Di tengah polarisasi politik hari ini, pendekatan Islam Berkemajuan bisa menjadi penawar. Ia tidak berisik, tapi membentuk. Tidak reaksioner, tapi reflektif. Muhammadiyah, melalui pemikiran Prof. Amin Abdullah tentang integrasi ilmu dan iman, serta Buya Syafii Maarif dalam etika kebangsaan, menawarkan cara baru bernegara yang beradab, rasional, dan berpihak.

Generasi muda hari ini, termasuk saya dan Anda, tidak boleh hanya jadi penonton. Kita adalah pelaku sejarah. Kita adalah mereka yang akan menulis bab berikutnya dari demokrasi Indonesia. Tapi kita harus sadar: menjadi muda bukan jaminan jadi benar. Yang dibutuhkan bukan hanya semangat, tetapi keteguhan etika. Bukan hanya narasi, tapi aksi. Bukan hanya viral, tapi relevan.

Dalam situasi seperti ini, saya percaya pentingnya apa yang disebut oleh Nurcholish Madjid sebagai “sekularisasi politik”, bukan menjauh dari agama, tetapi memisahkan agama dari syahwat kekuasaan. Negara harus adil bagi semua, tanpa menghilangkan nilai-nilai spiritual yang menjadi fondasi moral publik.

Dan jika kita bicara masa depan, maka masa depan itu ada di ruang digital. Itulah kenapa saya mendirikan Mata Project Indonesia: sebagai ruang dialog, narasi, dan pendidikan publik untuk anak muda, agar mereka tidak hanya melek politik, tapi juga melek nilai.
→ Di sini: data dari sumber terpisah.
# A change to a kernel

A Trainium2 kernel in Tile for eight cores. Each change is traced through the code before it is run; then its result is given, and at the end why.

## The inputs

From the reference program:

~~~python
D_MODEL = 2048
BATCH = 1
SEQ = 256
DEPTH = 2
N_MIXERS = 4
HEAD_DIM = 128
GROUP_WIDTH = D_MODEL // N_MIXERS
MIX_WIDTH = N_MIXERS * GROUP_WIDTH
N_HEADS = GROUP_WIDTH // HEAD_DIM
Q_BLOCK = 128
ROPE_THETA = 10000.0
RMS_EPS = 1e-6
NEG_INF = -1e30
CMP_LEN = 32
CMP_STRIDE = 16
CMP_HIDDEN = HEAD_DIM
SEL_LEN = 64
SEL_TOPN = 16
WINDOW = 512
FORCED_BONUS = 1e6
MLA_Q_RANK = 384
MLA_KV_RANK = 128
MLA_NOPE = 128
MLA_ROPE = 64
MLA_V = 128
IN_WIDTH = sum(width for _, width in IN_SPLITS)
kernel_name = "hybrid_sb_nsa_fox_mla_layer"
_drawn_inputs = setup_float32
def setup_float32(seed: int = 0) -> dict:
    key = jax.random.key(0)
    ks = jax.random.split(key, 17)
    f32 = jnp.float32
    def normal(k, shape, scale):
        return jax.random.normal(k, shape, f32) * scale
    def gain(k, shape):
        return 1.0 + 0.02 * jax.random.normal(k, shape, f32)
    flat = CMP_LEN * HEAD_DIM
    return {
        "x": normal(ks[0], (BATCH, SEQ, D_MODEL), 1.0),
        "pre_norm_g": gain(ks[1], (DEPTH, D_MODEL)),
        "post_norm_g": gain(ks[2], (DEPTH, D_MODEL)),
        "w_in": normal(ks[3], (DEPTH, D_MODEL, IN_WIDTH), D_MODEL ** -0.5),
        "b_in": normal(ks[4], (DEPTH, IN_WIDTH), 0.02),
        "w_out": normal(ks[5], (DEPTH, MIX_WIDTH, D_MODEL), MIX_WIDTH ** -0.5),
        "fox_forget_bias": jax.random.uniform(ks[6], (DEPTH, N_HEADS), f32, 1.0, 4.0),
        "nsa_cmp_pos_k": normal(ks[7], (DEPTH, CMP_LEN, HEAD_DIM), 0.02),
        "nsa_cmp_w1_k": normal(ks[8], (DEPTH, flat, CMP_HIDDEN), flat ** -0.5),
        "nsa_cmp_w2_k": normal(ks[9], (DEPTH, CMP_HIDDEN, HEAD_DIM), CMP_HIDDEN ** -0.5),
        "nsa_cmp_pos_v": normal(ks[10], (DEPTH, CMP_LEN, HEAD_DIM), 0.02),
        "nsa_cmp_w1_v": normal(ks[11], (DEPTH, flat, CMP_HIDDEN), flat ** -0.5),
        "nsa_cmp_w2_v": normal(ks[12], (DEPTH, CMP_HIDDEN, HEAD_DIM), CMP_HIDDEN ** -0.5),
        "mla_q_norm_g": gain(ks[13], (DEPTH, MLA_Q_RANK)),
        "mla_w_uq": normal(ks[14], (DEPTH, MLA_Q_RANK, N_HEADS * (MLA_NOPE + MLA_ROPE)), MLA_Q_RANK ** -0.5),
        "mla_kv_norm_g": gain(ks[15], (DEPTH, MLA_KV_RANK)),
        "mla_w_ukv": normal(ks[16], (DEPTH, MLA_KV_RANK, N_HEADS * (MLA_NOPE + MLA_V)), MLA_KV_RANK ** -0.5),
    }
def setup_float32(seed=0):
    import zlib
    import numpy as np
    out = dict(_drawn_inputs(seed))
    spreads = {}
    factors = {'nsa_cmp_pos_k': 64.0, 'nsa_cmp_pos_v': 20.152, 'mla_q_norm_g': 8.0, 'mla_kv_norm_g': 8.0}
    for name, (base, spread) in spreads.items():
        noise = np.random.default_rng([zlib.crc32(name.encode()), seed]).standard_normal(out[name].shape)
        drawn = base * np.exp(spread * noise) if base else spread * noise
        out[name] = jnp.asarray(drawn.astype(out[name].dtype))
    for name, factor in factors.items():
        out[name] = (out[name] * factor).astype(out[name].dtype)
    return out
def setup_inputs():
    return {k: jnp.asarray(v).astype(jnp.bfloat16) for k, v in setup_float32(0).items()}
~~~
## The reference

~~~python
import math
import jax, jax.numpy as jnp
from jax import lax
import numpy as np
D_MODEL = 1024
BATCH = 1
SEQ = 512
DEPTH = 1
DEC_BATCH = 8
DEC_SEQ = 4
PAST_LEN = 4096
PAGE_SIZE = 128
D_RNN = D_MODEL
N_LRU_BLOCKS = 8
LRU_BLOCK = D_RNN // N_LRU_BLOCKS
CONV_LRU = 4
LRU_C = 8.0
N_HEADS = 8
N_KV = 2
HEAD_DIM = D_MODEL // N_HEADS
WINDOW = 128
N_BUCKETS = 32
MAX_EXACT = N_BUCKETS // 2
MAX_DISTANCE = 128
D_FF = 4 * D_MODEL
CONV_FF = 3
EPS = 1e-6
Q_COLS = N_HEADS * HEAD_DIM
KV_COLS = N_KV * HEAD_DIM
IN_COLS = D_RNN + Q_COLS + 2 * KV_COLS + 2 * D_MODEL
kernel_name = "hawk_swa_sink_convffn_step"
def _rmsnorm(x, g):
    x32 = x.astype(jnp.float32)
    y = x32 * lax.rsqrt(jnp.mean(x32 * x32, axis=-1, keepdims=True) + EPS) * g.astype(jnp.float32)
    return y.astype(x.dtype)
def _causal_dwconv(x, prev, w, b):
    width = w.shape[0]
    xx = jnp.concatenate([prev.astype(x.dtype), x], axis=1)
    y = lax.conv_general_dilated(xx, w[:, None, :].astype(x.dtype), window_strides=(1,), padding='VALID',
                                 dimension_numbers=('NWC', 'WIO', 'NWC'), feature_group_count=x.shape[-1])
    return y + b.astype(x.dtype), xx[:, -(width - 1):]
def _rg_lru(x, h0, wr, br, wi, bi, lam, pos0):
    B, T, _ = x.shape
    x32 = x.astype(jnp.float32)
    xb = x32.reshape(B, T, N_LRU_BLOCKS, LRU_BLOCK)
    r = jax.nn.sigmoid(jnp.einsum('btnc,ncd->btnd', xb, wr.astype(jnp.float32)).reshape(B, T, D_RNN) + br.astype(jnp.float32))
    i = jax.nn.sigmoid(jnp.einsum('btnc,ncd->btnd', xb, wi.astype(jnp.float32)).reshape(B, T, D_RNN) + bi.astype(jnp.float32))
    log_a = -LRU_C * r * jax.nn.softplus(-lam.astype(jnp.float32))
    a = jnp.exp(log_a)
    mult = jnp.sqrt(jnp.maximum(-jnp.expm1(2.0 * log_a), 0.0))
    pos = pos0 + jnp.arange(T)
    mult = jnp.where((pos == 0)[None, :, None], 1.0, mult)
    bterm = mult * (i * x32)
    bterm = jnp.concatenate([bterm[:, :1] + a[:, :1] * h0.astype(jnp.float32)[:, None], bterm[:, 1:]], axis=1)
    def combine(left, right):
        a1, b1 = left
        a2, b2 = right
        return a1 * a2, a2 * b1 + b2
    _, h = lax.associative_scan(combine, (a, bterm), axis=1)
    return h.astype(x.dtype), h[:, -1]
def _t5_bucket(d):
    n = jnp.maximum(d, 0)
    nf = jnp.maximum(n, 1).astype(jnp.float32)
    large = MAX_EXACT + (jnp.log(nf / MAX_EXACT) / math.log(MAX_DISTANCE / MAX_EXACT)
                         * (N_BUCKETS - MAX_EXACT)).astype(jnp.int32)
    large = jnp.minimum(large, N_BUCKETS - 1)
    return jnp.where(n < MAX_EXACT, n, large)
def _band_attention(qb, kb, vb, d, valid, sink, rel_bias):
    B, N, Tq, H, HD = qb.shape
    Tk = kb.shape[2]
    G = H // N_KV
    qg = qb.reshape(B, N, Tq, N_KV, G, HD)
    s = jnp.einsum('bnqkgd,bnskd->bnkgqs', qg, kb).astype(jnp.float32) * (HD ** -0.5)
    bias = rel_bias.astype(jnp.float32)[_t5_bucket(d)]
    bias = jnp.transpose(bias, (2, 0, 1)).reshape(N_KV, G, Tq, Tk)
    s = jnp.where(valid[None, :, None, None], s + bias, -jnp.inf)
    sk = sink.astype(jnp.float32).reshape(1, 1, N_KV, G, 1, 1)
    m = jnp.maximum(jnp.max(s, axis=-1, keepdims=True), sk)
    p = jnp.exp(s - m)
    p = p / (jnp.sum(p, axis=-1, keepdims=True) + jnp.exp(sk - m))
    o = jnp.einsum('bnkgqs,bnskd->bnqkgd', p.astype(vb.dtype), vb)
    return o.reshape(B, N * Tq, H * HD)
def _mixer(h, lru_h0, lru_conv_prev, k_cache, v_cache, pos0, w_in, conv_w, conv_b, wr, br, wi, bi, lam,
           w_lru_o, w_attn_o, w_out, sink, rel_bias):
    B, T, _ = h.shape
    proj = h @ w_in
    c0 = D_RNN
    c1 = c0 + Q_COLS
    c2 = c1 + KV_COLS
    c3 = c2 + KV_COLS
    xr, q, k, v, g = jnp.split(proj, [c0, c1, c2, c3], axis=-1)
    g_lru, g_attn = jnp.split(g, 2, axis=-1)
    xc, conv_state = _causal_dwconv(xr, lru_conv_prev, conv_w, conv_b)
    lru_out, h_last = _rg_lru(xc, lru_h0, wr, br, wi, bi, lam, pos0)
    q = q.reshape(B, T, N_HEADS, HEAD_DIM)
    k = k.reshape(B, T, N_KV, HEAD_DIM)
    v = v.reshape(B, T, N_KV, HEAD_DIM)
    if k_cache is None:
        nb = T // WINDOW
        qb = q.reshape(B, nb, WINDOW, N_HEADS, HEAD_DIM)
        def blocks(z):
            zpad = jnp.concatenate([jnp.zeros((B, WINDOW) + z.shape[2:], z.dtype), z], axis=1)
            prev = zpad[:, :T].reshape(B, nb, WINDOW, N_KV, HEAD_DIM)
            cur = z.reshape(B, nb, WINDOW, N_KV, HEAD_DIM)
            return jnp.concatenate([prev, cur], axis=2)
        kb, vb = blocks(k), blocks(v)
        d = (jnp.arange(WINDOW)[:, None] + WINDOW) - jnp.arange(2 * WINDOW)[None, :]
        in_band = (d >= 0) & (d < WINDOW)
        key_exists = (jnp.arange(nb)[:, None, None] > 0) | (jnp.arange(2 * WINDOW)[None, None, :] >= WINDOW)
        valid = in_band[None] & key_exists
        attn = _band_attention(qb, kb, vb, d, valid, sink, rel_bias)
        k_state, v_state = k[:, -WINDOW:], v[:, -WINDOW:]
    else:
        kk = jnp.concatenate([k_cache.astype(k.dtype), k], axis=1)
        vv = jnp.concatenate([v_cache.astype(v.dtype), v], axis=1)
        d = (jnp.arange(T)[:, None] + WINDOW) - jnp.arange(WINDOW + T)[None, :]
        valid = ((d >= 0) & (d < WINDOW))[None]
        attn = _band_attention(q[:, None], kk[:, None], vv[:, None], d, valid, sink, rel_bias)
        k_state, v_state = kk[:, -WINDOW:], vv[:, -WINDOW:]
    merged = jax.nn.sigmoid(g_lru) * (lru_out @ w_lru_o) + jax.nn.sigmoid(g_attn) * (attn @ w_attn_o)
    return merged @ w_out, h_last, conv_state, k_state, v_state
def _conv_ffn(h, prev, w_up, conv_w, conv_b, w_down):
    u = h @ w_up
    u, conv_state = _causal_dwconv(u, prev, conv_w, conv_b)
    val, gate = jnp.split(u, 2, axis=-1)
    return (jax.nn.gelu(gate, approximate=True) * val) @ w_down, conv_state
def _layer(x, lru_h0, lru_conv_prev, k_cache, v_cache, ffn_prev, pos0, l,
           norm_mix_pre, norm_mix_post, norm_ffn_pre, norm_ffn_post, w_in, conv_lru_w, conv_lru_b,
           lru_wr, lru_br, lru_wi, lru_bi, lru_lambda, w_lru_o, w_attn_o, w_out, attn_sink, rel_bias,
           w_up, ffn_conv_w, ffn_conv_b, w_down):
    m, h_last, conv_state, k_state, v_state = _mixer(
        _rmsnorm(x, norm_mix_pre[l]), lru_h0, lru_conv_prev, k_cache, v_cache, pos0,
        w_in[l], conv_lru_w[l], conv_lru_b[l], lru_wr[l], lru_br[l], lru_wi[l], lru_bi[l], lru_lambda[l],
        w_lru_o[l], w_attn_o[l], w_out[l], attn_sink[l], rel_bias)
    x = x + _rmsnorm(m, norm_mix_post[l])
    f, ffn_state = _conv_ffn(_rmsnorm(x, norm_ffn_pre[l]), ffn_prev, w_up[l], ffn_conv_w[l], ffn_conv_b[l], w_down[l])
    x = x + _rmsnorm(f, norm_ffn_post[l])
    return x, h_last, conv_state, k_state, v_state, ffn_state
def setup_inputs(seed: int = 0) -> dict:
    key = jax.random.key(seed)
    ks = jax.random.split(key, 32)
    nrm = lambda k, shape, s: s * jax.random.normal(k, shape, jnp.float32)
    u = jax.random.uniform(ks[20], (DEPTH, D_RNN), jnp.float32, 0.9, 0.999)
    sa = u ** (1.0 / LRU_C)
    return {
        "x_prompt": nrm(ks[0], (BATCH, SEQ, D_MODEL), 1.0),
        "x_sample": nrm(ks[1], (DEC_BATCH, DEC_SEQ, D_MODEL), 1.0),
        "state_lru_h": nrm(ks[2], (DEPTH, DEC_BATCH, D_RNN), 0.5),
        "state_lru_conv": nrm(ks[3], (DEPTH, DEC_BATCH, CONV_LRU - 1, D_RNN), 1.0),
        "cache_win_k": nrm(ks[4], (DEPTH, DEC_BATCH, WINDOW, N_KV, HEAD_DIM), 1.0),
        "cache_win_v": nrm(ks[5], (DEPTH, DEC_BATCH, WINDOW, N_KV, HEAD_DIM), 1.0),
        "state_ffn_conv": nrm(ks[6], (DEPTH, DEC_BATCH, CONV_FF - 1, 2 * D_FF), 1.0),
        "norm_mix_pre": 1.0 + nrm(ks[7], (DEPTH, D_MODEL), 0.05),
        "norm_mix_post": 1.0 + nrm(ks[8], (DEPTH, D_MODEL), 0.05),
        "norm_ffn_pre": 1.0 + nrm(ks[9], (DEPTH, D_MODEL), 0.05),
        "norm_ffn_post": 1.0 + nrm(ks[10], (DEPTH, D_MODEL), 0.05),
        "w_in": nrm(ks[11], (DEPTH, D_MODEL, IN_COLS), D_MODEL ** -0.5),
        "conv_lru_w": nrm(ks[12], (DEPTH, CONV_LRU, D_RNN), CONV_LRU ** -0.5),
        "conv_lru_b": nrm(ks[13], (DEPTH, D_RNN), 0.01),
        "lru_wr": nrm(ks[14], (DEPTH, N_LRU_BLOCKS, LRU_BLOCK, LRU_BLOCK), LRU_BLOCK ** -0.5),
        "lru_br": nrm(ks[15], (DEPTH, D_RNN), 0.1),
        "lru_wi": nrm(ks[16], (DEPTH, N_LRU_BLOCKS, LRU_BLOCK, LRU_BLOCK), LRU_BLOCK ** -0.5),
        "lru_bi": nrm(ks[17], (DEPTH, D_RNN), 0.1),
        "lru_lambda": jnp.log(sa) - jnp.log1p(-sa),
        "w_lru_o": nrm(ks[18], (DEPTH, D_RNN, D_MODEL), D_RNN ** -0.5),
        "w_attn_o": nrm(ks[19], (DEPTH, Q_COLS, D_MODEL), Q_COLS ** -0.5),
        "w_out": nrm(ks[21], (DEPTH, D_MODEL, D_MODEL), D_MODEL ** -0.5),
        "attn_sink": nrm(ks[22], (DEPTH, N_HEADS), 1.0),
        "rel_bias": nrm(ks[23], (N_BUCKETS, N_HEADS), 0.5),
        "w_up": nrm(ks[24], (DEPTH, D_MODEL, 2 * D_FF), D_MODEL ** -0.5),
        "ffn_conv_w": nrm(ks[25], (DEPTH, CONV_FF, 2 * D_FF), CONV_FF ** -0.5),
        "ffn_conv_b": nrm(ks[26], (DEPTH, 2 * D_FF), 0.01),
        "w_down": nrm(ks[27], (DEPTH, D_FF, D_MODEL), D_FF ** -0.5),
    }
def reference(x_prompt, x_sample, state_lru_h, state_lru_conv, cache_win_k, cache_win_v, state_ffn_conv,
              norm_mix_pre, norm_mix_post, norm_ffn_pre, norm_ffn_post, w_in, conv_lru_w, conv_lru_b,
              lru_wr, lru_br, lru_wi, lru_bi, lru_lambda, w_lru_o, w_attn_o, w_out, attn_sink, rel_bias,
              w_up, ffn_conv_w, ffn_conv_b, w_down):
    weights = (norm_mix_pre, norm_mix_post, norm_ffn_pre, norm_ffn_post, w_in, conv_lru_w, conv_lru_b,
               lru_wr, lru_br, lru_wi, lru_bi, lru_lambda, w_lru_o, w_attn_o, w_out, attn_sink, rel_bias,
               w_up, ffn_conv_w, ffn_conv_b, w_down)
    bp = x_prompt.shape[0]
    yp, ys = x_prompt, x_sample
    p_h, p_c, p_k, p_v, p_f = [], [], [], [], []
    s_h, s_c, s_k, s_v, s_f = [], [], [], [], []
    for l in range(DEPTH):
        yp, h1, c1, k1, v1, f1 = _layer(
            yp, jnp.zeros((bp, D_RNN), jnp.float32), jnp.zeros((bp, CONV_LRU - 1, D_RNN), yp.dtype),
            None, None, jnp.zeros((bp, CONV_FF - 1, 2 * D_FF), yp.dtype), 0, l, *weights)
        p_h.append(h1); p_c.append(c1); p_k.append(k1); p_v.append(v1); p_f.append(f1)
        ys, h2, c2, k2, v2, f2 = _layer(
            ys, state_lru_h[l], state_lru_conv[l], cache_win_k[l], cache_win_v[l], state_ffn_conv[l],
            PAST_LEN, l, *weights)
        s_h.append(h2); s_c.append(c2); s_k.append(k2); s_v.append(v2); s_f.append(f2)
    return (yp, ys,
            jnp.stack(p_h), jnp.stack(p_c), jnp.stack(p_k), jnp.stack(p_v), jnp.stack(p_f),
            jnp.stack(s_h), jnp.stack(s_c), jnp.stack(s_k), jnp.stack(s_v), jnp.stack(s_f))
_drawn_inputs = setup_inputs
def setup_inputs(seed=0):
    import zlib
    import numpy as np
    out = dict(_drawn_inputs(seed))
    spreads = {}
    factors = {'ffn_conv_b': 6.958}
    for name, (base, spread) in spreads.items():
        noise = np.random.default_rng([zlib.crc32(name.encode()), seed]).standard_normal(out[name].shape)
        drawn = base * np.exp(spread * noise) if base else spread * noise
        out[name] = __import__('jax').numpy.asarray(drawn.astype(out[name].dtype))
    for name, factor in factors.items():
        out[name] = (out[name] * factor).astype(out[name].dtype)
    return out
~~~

Indonesia tidak butuh figur penyelamat tunggal. Tapi Indonesia butuh barisan penjaga nilai. Mereka yang mungkin tidak viral, tapi konsisten. Tidak selalu menang, tapi tidak pernah menyerah. Seperti kata Buya Syafii Maarif, “Yang penting bukan hanya di mana kita berdiri, tapi untuk siapa kita berdiri.”

Saya memilih berdiri untuk demokrasi yang adil, untuk Islam yang memuliakan akal dan hati, dan untuk Indonesia yang lebih berkemajuan.